### Action item:
Of the entries below, return exactly those lines that fall between the one containing "## The result" and the one containing "ALU.add).then_inc(h2_ready, 1)", the two end lines included.

### Records provided:
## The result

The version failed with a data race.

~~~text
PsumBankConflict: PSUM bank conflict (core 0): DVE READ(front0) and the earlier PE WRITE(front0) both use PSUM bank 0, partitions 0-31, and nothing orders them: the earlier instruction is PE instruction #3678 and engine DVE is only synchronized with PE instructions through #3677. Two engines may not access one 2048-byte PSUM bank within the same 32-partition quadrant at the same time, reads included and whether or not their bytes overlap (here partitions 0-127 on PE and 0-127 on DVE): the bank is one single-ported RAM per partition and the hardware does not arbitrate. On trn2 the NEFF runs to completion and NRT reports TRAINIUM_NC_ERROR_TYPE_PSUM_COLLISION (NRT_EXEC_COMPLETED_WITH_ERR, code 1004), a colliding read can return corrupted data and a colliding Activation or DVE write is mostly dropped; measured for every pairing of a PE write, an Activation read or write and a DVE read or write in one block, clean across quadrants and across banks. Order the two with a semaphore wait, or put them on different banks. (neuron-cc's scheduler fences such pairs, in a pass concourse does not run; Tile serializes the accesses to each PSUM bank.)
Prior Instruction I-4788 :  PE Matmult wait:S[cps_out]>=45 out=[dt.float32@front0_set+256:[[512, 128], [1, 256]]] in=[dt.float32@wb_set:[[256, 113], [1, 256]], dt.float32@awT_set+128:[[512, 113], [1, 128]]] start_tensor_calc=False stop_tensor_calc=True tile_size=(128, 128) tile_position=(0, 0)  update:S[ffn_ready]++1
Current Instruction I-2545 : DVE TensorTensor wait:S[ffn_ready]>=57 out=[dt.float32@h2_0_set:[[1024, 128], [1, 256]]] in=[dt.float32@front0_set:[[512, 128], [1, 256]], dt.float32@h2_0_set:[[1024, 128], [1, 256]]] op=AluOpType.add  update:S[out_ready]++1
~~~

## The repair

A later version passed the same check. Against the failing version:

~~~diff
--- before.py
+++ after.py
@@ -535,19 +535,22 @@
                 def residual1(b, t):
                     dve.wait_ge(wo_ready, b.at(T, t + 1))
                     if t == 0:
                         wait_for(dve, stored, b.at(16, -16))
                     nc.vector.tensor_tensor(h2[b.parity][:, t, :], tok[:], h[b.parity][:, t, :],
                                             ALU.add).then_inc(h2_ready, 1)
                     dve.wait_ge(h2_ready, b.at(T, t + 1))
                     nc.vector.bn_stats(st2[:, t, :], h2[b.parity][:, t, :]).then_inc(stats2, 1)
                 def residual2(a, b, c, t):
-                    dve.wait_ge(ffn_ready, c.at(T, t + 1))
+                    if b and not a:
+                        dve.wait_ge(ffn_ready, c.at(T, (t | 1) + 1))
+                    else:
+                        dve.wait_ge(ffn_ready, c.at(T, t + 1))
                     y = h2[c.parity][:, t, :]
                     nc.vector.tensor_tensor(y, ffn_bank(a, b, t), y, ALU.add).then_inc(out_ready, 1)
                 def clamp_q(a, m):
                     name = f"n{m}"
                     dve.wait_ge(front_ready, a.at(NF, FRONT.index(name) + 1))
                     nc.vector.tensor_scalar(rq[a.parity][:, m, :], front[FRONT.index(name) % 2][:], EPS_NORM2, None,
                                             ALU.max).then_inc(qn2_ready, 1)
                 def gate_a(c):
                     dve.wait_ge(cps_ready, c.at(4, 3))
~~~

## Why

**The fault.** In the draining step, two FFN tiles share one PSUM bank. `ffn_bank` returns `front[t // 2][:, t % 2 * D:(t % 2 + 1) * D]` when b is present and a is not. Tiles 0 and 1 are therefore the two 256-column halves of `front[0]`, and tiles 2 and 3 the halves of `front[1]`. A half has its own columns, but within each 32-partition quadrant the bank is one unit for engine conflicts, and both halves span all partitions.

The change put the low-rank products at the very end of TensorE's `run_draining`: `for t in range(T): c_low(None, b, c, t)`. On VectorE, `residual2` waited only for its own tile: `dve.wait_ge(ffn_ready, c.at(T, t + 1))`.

* * *

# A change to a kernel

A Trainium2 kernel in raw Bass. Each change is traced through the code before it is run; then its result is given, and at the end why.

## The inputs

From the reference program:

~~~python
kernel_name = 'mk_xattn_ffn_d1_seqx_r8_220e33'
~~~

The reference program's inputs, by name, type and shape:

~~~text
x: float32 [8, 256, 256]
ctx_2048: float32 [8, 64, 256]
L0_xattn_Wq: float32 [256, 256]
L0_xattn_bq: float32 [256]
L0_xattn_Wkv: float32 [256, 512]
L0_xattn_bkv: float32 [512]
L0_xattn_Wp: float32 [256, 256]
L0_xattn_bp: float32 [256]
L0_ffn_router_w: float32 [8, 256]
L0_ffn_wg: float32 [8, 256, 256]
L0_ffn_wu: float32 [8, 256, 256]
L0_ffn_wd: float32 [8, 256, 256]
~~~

--

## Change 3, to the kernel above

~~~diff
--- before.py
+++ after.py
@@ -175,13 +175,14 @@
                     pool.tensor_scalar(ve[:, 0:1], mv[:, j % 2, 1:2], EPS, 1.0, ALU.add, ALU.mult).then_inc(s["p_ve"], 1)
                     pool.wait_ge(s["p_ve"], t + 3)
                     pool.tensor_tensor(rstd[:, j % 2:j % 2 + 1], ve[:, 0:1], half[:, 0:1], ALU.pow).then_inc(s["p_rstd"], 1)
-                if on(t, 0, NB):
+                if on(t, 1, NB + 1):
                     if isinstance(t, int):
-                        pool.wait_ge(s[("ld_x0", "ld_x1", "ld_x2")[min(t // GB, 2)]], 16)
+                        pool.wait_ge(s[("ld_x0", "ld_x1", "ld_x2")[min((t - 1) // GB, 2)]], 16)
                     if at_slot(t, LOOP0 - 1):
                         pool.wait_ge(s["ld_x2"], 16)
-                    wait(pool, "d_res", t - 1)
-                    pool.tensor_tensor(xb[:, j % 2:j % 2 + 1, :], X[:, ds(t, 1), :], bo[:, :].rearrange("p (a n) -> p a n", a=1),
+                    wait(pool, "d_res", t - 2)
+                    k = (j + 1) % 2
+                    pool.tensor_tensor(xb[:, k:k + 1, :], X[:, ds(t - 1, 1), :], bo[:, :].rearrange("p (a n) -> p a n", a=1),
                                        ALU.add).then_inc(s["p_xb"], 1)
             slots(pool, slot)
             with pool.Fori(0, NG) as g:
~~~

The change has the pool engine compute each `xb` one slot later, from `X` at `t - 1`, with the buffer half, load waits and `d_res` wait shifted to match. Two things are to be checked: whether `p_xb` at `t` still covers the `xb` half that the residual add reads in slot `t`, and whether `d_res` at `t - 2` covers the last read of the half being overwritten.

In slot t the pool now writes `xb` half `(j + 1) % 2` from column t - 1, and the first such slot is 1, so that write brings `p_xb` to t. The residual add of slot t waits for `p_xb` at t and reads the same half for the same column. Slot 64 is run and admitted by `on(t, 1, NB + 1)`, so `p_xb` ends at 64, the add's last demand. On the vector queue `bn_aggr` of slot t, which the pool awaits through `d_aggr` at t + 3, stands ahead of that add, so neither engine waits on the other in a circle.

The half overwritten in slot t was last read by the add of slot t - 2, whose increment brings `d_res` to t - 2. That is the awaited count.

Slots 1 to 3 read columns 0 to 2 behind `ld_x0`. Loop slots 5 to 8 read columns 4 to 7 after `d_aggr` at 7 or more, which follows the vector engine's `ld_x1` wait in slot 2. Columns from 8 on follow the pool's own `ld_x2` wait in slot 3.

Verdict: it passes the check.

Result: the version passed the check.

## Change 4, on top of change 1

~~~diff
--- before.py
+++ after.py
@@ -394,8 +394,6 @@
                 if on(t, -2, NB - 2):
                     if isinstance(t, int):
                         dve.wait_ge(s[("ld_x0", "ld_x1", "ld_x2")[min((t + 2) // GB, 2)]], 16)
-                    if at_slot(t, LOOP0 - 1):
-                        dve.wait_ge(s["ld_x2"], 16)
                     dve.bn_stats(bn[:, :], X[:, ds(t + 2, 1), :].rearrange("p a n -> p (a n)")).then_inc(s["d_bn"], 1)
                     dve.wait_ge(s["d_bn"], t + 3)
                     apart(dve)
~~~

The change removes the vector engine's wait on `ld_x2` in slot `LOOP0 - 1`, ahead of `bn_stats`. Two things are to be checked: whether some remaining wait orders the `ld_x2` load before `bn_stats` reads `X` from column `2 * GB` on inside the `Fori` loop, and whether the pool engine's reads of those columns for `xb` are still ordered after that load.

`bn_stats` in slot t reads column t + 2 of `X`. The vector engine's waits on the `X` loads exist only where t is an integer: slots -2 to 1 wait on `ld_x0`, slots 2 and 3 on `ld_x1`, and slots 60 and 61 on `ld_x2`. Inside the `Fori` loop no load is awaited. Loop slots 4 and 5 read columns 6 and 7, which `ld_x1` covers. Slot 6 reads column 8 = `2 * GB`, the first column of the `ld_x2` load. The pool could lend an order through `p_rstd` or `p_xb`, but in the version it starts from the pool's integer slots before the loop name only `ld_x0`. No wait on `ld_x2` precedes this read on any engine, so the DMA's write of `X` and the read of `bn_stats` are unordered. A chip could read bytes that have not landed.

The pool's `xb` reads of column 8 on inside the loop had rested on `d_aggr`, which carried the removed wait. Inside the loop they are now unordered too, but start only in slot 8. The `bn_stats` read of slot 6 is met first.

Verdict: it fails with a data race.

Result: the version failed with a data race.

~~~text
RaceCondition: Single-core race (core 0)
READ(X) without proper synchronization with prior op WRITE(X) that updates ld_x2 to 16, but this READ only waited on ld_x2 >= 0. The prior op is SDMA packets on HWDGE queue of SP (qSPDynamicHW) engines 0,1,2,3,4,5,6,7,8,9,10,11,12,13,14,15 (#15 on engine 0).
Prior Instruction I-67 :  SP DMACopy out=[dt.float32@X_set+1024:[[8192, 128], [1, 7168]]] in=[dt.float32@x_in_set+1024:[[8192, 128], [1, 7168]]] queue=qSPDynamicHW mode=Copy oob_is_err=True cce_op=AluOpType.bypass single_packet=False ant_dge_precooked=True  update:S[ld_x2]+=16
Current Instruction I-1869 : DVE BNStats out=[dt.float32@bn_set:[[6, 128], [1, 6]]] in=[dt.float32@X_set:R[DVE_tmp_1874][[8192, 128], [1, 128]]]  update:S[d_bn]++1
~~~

### Task solution:
## The result

The version failed with a data race.

~~~text
PsumBankConflict: PSUM bank conflict (core 0): DVE READ(front0) and the earlier PE WRITE(front0) both use PSUM bank 0, partitions 0-31, and nothing orders them: the earlier instruction is PE instruction #3678 and engine DVE is only synchronized with PE instructions through #3677. Two engines may not access one 2048-byte PSUM bank within the same 32-partition quadrant at the same time, reads included and whether or not their bytes overlap (here partitions 0-127 on PE and 0-127 on DVE): the bank is one single-ported RAM per partition and the hardware does not arbitrate. On trn2 the NEFF runs to completion and NRT reports TRAINIUM_NC_ERROR_TYPE_PSUM_COLLISION (NRT_EXEC_COMPLETED_WITH_ERR, code 1004), a colliding read can return corrupted data and a colliding Activation or DVE write is mostly dropped; measured for every pairing of a PE write, an Activation read or write and a DVE read or write in one block, clean across quadrants and across banks. Order the two with a semaphore wait, or put them on different banks. (neuron-cc's scheduler fences such pairs, in a pass concourse does not run; Tile serializes the accesses to each PSUM bank.)
Prior Instruction I-4788 :  PE Matmult wait:S[cps_out]>=45 out=[dt.float32@front0_set+256:[[512, 128], [1, 256]]] in=[dt.float32@wb_set:[[256, 113], [1, 256]], dt.float32@awT_set+128:[[512, 113], [1, 128]]] start_tensor_calc=False stop_tensor_calc=True tile_size=(128, 128) tile_position=(0, 0)  update:S[ffn_ready]++1
Current Instruction I-2545 : DVE TensorTensor wait:S[ffn_ready]>=57 out=[dt.float32@h2_0_set:[[1024, 128], [1, 256]]] in=[dt.float32@front0_set:[[512, 128], [1, 256]], dt.float32@h2_0_set:[[1024, 128], [1, 256]]] op=AluOpType.add  update:S[out_ready]++1
~~~

## The repair

A later version passed the same check. Against the failing version:

~~~diff
--- before.py
+++ after.py
@@ -535,19 +535,22 @@
                 def residual1(b, t):
                     dve.wait_ge(wo_ready, b.at(T, t + 1))
                     if t == 0:
                         wait_for(dve, stored, b.at(16, -16))
                     nc.vector.tensor_tensor(h2[b.parity][:, t, :], tok[:], h[b.parity][:, t, :],
                                             ALU.add).then_inc(h2_ready, 1)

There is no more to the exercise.